After checking the prices of everything I’d deposited in a reusable shopping bag to verify that I’d cleared $20, I checked out. By which I mean I did not “Just Walk Out” but instead scanned the QR code in that paper coupon and then scanned the QR code in the Amazon app for a second time at an exit faregate of sorts.

And then I waited for a receipt to arrive. That documentation did not land until more than five hours later, when it reported a total about $10 more than I’d expected. Somehow, the cameras and machine vision that drive Just Walk Out had decided that my picking up four individual kiwi fruits really represented me picking up one of what people once called a Chinese gooseberry, followed by two bundles or packages of those fruits.

Amazon’s app provides a “Request item refund” option for Fresh shoppers that lets you select “item not taken” as the reason why. But selecting that on my phone–and then in the Amazon app on my iPad–yielded a “We’re sorry” dialog. It apologized: “An error has occurred, but rest assured, we’re working to resolve it as quickly as possible.”
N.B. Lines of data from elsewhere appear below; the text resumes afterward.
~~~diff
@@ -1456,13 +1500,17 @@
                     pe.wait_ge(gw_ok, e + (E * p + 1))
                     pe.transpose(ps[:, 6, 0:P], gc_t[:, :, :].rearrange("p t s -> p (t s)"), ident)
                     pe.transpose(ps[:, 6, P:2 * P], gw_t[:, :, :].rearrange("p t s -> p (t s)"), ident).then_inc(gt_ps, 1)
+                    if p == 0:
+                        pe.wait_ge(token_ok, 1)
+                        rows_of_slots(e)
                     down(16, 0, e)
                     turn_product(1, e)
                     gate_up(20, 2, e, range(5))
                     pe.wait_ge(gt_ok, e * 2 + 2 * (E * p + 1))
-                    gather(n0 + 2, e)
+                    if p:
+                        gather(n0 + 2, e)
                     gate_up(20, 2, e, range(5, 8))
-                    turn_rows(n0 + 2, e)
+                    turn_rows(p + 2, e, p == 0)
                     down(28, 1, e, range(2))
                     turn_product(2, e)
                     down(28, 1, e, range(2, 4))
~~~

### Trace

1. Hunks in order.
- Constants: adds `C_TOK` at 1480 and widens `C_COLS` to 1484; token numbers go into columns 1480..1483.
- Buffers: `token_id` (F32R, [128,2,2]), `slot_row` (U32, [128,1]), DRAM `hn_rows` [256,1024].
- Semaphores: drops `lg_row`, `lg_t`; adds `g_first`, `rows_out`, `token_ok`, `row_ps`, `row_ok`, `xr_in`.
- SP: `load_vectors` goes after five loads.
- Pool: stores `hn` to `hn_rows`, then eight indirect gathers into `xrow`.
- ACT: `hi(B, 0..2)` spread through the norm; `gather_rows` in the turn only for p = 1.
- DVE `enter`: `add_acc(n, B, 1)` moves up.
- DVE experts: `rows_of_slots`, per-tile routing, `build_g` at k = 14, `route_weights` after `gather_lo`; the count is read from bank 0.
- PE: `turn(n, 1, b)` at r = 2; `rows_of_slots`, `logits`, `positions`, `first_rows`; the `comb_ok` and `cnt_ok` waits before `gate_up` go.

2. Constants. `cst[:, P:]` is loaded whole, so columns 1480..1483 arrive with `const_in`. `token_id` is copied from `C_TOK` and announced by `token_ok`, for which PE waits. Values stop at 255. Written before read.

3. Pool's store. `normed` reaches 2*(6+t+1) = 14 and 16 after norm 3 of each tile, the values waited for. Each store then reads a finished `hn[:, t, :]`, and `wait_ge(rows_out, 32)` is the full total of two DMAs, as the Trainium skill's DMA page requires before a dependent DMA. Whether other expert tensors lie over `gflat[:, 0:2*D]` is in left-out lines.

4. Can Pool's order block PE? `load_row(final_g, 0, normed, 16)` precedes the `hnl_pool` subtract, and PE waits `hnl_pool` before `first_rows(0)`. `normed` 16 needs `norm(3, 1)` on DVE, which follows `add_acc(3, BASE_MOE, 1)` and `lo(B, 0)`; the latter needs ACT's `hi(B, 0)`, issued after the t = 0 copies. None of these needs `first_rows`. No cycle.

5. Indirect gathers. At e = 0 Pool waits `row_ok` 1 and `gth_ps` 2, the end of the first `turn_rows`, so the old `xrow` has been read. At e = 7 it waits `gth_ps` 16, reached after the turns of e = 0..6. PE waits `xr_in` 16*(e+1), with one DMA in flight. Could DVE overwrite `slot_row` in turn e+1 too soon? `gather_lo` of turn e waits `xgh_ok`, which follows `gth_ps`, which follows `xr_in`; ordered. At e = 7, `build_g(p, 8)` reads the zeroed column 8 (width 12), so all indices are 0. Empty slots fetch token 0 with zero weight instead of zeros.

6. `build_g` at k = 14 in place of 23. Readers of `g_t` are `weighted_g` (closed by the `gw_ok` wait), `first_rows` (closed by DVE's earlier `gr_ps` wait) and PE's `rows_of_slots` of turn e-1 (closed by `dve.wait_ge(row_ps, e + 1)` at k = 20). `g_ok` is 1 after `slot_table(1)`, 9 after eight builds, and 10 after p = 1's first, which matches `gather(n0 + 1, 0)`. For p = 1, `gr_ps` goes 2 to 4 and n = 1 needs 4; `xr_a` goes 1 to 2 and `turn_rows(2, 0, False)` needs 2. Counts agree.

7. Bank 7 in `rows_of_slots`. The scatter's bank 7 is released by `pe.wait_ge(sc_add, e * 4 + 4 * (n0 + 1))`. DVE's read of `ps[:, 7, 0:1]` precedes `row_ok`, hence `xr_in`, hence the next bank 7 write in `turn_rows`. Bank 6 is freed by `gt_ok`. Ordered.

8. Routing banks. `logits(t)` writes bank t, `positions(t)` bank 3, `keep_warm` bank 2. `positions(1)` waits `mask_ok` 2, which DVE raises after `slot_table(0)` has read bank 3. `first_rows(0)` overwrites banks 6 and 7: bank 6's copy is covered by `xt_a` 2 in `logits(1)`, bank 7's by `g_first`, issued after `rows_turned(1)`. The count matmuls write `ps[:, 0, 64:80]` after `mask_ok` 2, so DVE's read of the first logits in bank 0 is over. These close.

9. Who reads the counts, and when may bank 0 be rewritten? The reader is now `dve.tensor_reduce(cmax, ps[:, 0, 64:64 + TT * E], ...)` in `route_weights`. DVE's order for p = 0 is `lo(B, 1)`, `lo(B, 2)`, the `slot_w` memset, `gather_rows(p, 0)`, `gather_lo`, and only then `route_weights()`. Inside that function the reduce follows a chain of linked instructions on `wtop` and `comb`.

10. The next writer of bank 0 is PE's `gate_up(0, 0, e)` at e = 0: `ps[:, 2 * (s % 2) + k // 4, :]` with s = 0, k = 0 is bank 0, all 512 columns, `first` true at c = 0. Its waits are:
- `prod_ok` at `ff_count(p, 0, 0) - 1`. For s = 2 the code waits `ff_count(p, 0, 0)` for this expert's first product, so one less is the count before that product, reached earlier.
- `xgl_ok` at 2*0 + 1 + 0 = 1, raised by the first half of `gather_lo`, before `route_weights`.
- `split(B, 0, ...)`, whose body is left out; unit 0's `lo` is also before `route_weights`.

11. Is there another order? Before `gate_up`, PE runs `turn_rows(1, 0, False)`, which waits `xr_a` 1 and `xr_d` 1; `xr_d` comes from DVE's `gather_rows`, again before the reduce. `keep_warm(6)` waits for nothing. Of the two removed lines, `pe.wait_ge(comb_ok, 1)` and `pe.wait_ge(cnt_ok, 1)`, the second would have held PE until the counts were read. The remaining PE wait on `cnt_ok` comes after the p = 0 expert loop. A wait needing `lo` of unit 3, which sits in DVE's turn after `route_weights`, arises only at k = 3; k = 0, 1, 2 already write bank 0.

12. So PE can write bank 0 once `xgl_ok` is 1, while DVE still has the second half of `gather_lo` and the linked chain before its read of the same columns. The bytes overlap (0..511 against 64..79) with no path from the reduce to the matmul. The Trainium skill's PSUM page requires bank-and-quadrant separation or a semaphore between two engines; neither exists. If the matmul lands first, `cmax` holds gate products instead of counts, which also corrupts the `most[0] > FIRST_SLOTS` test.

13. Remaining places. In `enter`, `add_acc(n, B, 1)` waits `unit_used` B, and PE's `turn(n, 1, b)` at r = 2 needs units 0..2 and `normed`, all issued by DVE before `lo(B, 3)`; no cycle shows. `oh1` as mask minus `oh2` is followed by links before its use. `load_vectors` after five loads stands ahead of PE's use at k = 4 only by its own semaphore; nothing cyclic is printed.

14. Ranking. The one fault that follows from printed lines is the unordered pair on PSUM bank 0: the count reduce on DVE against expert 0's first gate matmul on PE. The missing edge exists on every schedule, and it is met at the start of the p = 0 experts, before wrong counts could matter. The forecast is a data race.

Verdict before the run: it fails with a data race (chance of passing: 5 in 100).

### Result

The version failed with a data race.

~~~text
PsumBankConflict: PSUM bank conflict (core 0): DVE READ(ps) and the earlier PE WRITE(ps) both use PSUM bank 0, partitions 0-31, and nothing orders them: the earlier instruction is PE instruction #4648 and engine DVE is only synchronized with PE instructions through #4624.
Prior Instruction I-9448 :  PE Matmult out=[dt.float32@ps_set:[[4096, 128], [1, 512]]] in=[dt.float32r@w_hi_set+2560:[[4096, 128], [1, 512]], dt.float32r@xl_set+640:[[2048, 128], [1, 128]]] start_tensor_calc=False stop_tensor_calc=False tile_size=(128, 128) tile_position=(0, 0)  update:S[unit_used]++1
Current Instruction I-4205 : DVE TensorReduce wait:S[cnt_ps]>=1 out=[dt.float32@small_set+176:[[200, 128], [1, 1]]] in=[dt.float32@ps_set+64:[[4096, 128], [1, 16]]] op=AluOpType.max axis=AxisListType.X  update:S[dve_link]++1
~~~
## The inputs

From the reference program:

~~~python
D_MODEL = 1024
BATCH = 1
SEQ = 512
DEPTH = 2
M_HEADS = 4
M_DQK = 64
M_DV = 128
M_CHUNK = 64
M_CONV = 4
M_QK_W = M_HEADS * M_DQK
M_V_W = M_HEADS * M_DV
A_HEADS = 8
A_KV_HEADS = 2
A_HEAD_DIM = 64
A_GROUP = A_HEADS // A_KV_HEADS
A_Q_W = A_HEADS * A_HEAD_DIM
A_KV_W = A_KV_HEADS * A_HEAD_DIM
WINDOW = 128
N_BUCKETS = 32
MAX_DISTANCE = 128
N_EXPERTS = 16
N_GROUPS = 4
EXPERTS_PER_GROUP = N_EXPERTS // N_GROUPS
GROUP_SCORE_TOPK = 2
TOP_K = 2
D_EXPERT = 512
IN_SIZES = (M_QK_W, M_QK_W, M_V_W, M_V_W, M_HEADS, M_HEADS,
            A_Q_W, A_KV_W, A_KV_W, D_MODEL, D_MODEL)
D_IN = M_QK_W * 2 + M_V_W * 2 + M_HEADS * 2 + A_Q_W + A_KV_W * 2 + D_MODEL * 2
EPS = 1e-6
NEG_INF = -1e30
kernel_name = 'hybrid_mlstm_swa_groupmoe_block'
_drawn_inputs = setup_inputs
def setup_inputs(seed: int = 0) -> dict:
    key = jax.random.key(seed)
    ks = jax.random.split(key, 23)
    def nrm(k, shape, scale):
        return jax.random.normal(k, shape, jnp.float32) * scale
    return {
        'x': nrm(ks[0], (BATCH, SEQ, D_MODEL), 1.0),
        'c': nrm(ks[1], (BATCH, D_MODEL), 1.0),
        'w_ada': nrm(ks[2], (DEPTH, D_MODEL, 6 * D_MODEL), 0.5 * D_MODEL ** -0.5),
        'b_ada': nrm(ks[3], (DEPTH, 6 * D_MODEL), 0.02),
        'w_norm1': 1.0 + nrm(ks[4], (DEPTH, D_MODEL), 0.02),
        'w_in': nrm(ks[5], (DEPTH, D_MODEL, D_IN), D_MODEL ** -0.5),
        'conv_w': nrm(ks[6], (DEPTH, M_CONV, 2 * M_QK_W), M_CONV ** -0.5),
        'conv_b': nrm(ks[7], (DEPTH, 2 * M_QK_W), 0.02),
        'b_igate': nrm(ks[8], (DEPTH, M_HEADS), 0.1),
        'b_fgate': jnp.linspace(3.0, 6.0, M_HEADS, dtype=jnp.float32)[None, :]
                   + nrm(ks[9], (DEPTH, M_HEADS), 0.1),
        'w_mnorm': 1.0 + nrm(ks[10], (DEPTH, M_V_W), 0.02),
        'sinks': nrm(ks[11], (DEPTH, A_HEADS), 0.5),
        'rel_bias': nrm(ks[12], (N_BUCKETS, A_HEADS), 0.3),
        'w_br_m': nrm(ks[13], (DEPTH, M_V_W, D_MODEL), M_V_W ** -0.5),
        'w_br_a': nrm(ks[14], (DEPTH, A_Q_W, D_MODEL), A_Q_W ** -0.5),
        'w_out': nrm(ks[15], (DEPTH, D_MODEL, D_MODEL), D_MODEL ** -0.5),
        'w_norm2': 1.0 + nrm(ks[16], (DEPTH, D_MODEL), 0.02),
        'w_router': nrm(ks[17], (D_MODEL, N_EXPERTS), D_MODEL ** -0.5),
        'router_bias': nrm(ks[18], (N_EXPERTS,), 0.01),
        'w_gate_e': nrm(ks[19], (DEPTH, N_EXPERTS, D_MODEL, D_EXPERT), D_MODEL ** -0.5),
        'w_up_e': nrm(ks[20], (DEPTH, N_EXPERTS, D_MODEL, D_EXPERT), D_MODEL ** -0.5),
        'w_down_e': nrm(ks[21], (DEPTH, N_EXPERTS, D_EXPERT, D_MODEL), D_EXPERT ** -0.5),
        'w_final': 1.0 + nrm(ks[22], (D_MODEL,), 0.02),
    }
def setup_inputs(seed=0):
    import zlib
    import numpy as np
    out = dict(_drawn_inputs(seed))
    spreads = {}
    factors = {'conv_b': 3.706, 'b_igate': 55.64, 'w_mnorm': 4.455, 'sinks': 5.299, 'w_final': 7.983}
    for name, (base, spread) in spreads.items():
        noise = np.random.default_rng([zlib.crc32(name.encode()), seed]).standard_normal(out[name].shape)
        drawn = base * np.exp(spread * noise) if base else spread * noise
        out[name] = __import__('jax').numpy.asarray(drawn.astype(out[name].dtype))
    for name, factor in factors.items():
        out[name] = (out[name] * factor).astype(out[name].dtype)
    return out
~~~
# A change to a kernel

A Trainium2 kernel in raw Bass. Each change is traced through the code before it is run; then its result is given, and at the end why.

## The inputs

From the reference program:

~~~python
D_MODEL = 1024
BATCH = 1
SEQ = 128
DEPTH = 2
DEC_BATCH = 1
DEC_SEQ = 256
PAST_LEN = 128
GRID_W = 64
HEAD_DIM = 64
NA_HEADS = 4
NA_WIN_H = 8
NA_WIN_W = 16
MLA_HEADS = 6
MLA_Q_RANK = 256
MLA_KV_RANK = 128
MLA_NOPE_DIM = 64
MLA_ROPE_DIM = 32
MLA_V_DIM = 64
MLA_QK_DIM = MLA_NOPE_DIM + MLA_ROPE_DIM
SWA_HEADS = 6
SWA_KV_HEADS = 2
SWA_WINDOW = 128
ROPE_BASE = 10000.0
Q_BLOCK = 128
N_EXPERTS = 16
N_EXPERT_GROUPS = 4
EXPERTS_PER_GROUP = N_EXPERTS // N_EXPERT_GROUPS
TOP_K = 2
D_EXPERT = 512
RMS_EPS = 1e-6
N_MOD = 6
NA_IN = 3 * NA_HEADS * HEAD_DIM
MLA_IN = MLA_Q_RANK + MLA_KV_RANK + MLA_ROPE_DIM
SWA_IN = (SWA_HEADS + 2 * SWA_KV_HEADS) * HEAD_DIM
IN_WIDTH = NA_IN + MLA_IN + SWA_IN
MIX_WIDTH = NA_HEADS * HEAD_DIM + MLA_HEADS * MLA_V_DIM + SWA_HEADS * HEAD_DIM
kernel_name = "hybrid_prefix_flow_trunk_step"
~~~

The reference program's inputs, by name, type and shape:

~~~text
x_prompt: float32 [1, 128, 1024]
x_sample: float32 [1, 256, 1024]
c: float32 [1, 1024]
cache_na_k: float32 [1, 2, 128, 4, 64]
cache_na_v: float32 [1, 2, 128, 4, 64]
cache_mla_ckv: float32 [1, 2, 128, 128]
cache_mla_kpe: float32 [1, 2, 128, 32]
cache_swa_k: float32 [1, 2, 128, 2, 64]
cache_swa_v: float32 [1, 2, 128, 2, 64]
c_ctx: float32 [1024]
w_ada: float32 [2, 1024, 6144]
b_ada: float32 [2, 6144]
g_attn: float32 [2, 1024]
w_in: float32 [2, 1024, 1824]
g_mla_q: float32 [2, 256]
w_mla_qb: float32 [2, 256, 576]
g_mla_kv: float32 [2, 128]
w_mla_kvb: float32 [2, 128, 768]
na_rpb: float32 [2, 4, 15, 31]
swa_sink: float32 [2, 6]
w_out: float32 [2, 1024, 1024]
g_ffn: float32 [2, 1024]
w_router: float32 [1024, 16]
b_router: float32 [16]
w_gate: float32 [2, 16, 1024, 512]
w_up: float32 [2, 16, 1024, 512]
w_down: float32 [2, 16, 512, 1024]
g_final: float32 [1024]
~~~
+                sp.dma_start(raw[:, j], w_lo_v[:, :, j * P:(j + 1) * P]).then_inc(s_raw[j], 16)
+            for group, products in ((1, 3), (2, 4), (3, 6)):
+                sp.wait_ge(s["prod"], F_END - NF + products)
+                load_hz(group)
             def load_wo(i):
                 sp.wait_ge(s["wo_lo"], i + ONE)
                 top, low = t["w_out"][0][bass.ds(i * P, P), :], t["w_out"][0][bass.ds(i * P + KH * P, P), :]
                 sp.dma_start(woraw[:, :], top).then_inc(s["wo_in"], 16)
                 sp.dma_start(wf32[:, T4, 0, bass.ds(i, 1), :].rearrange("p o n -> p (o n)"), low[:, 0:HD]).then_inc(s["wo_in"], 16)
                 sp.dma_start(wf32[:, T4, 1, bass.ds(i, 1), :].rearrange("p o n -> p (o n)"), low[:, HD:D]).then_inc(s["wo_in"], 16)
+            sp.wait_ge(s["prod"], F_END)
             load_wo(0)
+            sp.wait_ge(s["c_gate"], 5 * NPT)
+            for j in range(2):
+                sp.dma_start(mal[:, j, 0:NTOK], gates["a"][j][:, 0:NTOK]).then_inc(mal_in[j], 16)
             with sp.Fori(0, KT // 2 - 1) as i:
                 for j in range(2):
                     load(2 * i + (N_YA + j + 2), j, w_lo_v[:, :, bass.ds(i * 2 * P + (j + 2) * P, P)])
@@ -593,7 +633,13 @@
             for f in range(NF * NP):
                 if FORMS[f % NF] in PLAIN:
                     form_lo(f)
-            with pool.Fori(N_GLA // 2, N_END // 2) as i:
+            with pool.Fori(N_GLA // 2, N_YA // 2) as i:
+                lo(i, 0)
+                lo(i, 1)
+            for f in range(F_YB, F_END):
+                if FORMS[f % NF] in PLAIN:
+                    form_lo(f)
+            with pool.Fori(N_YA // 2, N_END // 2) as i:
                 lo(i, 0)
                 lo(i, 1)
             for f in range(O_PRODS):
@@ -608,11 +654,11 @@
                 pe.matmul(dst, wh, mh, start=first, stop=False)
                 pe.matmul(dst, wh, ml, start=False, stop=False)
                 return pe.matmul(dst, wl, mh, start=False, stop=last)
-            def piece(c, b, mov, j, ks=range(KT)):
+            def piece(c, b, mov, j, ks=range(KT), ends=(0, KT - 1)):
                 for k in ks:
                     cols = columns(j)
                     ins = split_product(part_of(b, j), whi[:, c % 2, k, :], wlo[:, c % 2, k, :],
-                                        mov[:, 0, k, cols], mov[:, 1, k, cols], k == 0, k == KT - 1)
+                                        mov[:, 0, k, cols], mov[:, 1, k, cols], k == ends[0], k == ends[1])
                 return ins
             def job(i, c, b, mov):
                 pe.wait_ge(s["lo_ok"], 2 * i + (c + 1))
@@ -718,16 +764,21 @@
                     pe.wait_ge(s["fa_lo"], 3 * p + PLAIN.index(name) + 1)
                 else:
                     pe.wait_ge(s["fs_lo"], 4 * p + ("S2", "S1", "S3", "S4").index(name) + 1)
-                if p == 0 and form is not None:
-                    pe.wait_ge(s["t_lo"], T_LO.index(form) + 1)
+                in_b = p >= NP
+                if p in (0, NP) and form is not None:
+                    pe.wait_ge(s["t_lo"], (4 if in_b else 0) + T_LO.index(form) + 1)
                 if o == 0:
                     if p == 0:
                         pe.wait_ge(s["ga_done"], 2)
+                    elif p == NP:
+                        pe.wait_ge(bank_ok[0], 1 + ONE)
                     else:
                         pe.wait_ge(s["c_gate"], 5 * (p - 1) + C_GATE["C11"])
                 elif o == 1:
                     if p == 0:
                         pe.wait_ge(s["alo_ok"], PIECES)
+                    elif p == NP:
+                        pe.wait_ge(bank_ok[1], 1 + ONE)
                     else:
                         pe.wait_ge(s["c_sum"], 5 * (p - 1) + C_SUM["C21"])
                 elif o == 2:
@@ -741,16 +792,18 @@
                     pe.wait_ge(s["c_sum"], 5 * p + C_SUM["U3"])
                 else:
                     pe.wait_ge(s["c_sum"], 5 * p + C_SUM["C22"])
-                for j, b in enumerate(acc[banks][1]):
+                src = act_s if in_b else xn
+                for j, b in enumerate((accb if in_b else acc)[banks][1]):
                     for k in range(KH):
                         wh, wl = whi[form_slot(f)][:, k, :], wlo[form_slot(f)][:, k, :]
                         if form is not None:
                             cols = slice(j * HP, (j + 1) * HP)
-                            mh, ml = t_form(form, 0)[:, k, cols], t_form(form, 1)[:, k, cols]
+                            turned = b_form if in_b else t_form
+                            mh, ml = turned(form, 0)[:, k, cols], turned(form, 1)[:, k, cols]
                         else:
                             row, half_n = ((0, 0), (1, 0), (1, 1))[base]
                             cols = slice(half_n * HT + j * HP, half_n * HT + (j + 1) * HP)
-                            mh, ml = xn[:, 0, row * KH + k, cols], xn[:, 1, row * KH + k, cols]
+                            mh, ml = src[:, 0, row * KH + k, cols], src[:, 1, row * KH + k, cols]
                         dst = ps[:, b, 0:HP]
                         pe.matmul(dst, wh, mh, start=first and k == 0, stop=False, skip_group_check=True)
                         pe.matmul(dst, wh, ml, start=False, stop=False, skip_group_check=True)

I resorted to a common coping mechanism when dealing with indifference from a giant multinational corporation: tweeting about the problem, then diverting my attention to other things. And then about four hours later, I got an e-mail from Amazon saying (“Reason for refund: Item billing error”) that they would refund the sum in question.

Will I return to that store? Absolutely! There’s a $20-off-$40 offer for Amazon Prime subscribers who shop there Tuesday and Wednesday. I may, however, use an old-school checkout on my next visit.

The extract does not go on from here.